7 Ways To Prevent Workplace Injuries

Workplace injuries are an employer’s worst nightmare – and yet they’re more common than most people realise. In fact, over half a million workplace injuries are reported in the UK every year. By taking various workplace safety measures, you can help to reduce injuries at work. Below are 7 ways to prevent workplace injuries.

Conduct a health and safety workplace audit

A health and safety workplace audit involves taking time to examine every possible hazard within your workplace. You can then work out ways of mitigating each of these hazards, starting with the most serious hazards. You may be able to hire a health and safety inspector to carry out an audit for you. Alternatively, you and your employees can attempt to do it yourself – you may be able to find checklists online on everything to look out for.

Prioritise health and safety during training

A lot of employee injuries are the result of poor training. Make sure that you’re prioritising health and safety while training your staff. Try to enforce safe methods of doing things such as crouching down when lifting heavy objects, wearing protective equipment or making sure that someone is always holding a ladder at the bottom while someone else is using it. 

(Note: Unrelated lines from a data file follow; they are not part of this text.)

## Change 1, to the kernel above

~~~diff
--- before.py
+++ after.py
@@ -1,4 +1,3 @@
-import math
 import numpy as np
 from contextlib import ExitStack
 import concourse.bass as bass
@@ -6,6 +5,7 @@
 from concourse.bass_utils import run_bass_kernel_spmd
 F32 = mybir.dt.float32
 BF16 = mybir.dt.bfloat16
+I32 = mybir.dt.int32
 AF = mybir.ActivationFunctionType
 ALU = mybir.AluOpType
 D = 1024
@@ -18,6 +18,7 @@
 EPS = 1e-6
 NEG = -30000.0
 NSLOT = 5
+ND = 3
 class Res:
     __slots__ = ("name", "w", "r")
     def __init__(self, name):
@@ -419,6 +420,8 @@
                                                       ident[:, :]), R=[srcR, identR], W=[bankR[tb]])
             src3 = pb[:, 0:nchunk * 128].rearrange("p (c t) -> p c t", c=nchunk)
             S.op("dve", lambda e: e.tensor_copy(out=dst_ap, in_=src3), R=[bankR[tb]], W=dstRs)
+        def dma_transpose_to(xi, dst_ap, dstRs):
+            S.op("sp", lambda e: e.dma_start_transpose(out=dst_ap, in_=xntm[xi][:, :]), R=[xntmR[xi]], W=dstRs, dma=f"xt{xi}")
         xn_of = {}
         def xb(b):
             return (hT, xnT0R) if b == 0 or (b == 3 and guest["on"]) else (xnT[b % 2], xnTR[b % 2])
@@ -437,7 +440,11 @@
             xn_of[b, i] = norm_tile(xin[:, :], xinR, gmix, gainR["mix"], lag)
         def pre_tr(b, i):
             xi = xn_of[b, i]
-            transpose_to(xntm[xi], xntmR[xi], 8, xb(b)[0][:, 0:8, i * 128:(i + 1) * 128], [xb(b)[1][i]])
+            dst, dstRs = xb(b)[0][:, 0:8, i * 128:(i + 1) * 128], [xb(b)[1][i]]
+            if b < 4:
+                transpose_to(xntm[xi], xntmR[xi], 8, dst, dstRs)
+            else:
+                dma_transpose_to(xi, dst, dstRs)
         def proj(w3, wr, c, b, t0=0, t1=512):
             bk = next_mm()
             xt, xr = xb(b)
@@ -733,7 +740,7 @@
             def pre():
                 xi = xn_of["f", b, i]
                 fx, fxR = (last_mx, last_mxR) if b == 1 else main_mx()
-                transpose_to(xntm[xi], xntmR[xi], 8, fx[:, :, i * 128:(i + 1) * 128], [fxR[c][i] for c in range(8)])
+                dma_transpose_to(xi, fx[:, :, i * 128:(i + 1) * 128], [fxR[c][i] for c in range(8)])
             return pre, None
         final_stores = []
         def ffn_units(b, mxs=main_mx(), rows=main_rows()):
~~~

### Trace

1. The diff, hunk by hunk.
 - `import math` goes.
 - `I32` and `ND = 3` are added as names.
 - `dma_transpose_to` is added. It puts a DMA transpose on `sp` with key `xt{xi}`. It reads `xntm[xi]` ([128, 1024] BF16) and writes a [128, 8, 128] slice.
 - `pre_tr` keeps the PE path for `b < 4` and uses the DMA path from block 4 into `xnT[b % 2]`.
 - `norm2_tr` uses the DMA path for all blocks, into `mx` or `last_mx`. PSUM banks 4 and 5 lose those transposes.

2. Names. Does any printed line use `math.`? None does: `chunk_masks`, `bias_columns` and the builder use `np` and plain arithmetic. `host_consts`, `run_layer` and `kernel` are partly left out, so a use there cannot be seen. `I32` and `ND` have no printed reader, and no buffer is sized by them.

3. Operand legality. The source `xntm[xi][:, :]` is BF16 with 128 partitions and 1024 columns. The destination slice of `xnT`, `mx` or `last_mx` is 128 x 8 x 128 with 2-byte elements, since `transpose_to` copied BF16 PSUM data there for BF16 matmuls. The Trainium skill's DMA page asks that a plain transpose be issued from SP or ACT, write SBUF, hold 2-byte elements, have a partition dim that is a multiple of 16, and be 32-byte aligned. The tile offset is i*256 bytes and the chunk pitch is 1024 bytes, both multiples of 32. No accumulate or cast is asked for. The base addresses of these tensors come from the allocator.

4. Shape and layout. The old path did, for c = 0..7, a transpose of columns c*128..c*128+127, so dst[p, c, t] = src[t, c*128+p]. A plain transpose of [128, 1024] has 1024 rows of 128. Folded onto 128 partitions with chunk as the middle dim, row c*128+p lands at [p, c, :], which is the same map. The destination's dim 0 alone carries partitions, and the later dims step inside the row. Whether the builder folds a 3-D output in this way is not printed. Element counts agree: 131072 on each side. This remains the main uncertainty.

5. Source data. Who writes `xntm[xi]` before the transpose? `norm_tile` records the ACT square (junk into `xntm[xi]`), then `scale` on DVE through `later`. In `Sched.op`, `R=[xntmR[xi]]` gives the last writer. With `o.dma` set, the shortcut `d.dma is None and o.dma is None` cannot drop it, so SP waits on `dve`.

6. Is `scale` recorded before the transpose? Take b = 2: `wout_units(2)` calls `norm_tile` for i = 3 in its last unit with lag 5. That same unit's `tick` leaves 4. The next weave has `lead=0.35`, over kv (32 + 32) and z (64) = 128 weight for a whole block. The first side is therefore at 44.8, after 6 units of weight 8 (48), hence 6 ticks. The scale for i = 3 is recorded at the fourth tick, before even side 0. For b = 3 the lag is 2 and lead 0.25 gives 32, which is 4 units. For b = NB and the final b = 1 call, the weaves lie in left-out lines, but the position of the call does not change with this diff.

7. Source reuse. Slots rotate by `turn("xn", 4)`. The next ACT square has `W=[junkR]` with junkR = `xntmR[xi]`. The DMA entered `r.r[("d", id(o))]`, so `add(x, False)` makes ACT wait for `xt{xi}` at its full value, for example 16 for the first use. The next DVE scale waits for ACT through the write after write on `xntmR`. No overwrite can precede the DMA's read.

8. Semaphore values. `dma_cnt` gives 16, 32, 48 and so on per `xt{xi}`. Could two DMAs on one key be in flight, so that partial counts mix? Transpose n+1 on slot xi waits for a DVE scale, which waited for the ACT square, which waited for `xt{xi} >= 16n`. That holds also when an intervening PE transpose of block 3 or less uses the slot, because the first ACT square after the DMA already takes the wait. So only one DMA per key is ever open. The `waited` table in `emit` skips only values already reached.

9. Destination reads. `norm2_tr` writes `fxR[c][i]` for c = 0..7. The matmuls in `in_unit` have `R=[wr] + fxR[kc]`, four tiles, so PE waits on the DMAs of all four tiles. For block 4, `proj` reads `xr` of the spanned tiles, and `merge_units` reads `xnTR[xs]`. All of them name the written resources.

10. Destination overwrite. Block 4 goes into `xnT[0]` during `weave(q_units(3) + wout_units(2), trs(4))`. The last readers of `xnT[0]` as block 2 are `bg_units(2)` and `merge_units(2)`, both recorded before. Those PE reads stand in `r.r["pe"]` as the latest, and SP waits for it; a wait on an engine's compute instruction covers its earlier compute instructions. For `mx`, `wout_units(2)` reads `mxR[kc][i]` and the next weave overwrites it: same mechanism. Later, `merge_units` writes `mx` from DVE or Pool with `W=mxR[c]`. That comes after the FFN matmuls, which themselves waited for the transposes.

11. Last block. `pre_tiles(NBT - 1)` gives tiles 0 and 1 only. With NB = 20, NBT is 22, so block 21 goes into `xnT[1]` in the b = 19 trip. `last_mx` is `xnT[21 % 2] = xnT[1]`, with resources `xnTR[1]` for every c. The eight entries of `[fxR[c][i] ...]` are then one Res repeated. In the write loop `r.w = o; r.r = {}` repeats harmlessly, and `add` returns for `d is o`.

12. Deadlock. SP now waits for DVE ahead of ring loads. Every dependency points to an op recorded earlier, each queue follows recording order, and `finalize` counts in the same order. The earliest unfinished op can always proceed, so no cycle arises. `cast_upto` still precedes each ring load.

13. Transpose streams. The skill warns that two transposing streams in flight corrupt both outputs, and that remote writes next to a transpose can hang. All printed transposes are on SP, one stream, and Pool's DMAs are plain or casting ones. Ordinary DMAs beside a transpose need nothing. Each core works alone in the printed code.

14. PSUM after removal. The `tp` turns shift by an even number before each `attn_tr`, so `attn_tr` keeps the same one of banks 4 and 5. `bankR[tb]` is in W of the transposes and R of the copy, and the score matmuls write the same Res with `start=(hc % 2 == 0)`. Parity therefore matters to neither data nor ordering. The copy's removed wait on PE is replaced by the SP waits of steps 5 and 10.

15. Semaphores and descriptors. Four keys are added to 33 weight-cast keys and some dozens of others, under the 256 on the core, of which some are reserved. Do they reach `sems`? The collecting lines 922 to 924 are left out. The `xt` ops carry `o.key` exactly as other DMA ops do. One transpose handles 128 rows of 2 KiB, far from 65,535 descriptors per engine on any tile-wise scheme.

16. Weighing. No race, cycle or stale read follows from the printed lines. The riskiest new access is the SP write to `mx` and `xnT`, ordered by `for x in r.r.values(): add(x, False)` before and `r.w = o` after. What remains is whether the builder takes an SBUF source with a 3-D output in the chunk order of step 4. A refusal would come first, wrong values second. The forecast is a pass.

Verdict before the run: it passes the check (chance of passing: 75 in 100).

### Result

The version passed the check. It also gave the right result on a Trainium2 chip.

Use signs, labels and handbooks

On top of training employees thoroughly, it’s worth also displaying visual reminders such as signs and labels around your workplace to warn employees of hazards. You could also consider creating a handbook that employees can refer to for advice on how to carry out tasks safely. 

Provide adequate PPE

Personal protective equipment (PPE) needs to meet legal safety requirements. Make sure that such equipment is well maintained so that it is in good condition. It’s also important to make sure that PPE is well stocked up – if every employee needs a helmet and gloves, make sure that you’ve got enough for each employee plus spares in case equipment goes missing. 

Consider pre-employment medicals

When recruiting employees for certain roles, consider whether certain health requirements are necessary. Pre employment medicals could be worth carrying out to make sure applicants are fit to carry out certain tasks. You don’t want to risk hiring people with existing health problems who may be more prone to injuries.

Service and maintain machinery

It’s important that machinery is safe to use. Poorly maintained machinery may put employees at greater risk of an injury – this could include anything from power tools to company vehicles. Put a maintenance schedule in place which involves checking machinery for any hazardous faults.

Reduce workplace clutter

Clutter can increase the risk of various injuries. The most common injury caused by clutter is slips and falls. Make sure that boxes and cables are tidied away so that employees don’t trip over them – try to keep walkways as clear as possible. You should also take care when stacking stock cupboard shelves – make sure heavy objects aren’t placed high up where they could fall and hurt people or cause strain injuries.